I'm Lazy

Peace.


I’m lazy. And I’m ok with that…..

I am of the opinion that folks do too much. I used to work with this woman who was from Turkey. She could not understand why I was working 2 jobs when I was married and my husband worked. I explained that I wanted the money. We worked the same position and started at the same time. Our salaries were the same so she knew how much I made. She then asked me when is enough, enough?

That got me thinking… and I have kept thinking to this day. Yacub’s world manifest teaches that we should always work and work to have more and more. Our closets are full as are our pantries. We have no time for anything other than the acquisition of wealth. We pass these traits on to our kids who are so over scheduled that we have to schedule play dates for them with other over scheduled children. I say ENOUGH!

After my contract ran out for the job with the Turkish woman, I moved to Atlanta with my late husband. I was starting completely fresh and it gave me an opportunity to slow down. I didn’t know anyone in Atlanta and didn’t have the concern that someone would call me lazy. My husband grew up in a household where his father was the breadwinner and his mother was home all the time. He never expected me to NOT work, but Atlanta had other plans for me. It took me FOREVER to find a job and even when I found one it was only part time. In the mean time, I was at home doing the housewife thing. And my Hubby was a happy man. We got along great. Because there was never any question about who was going to take care of what. He earned the money, I cared for the house. We never bickered about who was going to clean up or cook. I was never too tired to meet his needs. He understand he had to pay for my needs that included hair, nail and spa visits. We took vacations, and spent some quality time together that we never had when I was so over scheduled. I t was a good time and has changed me forever.

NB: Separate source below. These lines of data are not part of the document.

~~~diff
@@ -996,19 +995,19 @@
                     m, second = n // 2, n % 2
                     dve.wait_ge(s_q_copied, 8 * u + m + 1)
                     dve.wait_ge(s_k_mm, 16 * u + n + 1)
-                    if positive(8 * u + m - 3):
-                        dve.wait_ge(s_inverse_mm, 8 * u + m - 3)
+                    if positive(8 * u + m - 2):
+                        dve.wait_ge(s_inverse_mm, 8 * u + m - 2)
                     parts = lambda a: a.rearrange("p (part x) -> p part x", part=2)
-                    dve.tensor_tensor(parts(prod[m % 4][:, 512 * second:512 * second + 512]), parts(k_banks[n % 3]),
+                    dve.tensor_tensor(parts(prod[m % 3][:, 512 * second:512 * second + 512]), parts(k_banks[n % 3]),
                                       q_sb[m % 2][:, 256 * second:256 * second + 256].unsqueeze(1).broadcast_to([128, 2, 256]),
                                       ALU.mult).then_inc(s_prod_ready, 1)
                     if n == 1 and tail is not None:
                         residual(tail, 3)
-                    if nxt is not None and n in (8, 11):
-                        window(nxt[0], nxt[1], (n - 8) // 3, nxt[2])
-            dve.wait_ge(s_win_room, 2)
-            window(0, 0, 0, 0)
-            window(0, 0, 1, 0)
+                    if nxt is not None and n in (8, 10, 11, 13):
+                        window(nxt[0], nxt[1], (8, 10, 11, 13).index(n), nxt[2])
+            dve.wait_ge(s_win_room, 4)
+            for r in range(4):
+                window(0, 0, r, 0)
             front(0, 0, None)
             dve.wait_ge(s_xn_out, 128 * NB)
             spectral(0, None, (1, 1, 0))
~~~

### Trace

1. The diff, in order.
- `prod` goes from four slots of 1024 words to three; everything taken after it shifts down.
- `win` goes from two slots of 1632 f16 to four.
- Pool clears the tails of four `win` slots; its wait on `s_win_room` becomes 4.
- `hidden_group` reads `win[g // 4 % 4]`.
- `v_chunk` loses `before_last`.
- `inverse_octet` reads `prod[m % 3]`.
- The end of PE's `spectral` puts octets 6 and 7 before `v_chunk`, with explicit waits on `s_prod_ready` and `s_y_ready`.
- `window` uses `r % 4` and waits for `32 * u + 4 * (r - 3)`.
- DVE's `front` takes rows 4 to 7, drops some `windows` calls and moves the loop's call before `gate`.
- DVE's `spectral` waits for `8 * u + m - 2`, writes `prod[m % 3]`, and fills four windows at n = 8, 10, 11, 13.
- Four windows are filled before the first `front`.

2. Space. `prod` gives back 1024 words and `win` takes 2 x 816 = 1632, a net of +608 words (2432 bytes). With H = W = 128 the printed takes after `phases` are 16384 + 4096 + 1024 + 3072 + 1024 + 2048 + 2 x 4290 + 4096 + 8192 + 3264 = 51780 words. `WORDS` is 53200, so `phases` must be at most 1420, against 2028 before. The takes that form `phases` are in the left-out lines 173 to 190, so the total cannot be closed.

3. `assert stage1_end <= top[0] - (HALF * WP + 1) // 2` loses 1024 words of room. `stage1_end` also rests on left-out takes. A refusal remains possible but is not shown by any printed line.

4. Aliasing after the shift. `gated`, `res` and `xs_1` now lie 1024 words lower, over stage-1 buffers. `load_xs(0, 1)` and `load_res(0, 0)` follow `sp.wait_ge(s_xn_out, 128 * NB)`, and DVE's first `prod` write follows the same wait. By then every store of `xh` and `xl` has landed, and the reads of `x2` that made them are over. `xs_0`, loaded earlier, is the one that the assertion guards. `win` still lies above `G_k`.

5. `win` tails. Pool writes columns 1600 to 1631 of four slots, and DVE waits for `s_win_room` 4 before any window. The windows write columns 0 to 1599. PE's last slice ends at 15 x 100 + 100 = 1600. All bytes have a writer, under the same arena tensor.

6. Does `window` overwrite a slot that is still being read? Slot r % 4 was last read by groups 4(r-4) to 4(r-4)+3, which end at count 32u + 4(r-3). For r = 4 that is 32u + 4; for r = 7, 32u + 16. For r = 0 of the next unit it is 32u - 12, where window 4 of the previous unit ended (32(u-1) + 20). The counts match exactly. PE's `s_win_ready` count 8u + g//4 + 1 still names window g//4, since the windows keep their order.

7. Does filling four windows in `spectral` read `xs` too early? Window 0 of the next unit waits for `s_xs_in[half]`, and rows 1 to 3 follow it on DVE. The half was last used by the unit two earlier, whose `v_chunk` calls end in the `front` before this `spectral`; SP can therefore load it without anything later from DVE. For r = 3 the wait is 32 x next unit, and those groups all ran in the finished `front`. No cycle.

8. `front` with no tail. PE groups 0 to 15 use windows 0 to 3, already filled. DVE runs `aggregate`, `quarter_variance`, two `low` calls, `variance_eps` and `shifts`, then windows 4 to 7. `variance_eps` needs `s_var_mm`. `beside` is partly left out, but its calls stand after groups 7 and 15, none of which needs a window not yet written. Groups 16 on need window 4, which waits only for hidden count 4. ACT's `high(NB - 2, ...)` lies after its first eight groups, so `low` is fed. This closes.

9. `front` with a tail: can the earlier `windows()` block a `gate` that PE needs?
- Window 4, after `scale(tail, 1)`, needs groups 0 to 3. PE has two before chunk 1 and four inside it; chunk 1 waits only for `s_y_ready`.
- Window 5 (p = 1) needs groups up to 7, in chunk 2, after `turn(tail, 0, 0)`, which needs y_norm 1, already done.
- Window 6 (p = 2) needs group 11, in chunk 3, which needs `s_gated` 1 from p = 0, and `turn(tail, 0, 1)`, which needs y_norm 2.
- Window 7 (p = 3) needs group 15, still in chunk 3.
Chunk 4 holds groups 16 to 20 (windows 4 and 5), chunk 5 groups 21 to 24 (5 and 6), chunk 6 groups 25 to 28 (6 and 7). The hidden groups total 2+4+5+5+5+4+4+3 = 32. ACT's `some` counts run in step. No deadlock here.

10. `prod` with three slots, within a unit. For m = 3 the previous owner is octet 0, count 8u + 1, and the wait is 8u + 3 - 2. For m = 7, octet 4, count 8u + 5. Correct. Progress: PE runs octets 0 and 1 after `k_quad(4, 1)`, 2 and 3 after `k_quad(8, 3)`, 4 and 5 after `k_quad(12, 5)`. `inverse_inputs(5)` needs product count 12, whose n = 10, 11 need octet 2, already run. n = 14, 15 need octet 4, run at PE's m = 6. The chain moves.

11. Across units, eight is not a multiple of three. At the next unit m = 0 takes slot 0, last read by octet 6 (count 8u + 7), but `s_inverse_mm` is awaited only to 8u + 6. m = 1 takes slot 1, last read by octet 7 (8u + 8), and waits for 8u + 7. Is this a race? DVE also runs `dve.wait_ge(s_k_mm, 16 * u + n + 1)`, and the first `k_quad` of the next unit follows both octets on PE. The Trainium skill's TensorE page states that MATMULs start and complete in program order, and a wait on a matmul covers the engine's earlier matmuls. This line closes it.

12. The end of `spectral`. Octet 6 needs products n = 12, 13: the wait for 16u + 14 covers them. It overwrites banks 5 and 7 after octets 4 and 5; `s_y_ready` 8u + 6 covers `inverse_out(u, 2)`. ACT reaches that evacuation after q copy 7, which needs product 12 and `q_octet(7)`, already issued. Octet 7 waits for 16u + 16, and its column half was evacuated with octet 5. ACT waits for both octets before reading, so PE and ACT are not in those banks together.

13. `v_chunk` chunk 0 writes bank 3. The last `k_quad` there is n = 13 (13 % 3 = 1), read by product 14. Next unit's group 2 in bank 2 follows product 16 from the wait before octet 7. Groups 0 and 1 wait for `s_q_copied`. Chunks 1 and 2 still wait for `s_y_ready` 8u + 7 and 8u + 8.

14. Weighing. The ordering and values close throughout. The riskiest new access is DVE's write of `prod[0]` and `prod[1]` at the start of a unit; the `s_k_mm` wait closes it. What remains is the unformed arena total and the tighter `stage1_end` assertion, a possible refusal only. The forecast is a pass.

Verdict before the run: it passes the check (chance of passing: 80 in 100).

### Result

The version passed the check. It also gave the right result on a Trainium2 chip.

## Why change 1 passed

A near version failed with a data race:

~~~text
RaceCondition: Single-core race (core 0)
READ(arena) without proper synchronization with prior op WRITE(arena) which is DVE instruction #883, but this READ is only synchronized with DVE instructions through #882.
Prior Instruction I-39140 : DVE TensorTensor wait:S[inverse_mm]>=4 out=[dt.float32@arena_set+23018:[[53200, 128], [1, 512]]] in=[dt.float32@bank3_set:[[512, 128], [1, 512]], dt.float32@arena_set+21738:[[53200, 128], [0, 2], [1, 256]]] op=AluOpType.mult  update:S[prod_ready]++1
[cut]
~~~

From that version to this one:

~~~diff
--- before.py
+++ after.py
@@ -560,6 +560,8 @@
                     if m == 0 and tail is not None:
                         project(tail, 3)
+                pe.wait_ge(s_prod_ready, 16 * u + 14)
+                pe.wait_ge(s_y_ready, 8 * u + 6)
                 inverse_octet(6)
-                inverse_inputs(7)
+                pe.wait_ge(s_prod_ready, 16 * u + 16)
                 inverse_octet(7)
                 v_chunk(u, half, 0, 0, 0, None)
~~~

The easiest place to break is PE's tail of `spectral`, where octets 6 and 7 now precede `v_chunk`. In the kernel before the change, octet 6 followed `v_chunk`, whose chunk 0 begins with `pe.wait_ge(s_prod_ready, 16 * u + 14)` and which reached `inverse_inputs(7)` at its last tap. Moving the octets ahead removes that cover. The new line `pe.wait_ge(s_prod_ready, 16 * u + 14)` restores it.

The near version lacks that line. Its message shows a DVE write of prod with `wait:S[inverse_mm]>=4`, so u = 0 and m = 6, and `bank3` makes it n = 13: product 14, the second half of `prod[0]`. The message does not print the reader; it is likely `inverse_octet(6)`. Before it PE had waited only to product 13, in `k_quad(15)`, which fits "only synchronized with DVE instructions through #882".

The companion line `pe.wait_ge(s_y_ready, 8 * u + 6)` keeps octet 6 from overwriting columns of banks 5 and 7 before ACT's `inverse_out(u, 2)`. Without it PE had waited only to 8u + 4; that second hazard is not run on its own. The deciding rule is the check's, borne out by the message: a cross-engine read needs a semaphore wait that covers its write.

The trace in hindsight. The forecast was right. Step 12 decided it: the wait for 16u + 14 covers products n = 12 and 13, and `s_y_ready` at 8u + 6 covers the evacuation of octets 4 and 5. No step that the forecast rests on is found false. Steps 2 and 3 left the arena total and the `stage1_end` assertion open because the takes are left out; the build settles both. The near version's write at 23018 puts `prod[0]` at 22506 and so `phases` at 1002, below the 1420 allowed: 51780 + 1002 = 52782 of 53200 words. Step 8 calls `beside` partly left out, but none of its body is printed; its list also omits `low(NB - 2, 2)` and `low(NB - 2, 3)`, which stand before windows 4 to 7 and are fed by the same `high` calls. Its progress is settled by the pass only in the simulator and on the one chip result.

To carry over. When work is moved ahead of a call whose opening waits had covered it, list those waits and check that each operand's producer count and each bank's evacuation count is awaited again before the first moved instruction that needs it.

You know who was mad? Other people. They tried to make me feel bad and when that was unsuccessful, they went after hubby. Whispering in his ear that I needed to be working full time. Oh how we could have so much more if I would just work more. Have him question me about what I did all day while he worked. Folks can be super shady. And not none of this was anyone else’s business. Even my own mother called me names. She’d remind me how hard she had worked and that I was doing her name a disservice by allowing my husband to indulge me. WTF??? My mother & father-in-law were the only people that encouraged us to have our marriage our own way. They told us folks treated them the same way.

My coworker is money hungry. A patient came in the office with a large golden eagle on a golden chain and all she talk about is how much money he could get if he sold/pawned it. She has been after me to sell my wedding set from my late husband and previous engagements. Why??? If I sold anything she wouldn’t get any money from the transaction. Is it that she doesn’t want me to have nice things? Possibly. But what I see in her life is she is on a constant hunt for money. She is always looking for another job opportunity. Avon, Mary Kay, Amway, 31, and all kinds of stuff. You would think since she is super close to 65 she’d be rich by now…. But she isn’t far from it. She bought into the constant grind thing. And has no peace.

I do not have to be busy every single moment of the day. I’m entitled to some down time. And I refuse to be made guilty because an external individual says that I’m lazy or self-indulgent. Yes I work full time now. And I sleep as much as I work. I do facials and get my nails done. These things are important to me. And I don’t’ give 2 fucks about what people around me have to say.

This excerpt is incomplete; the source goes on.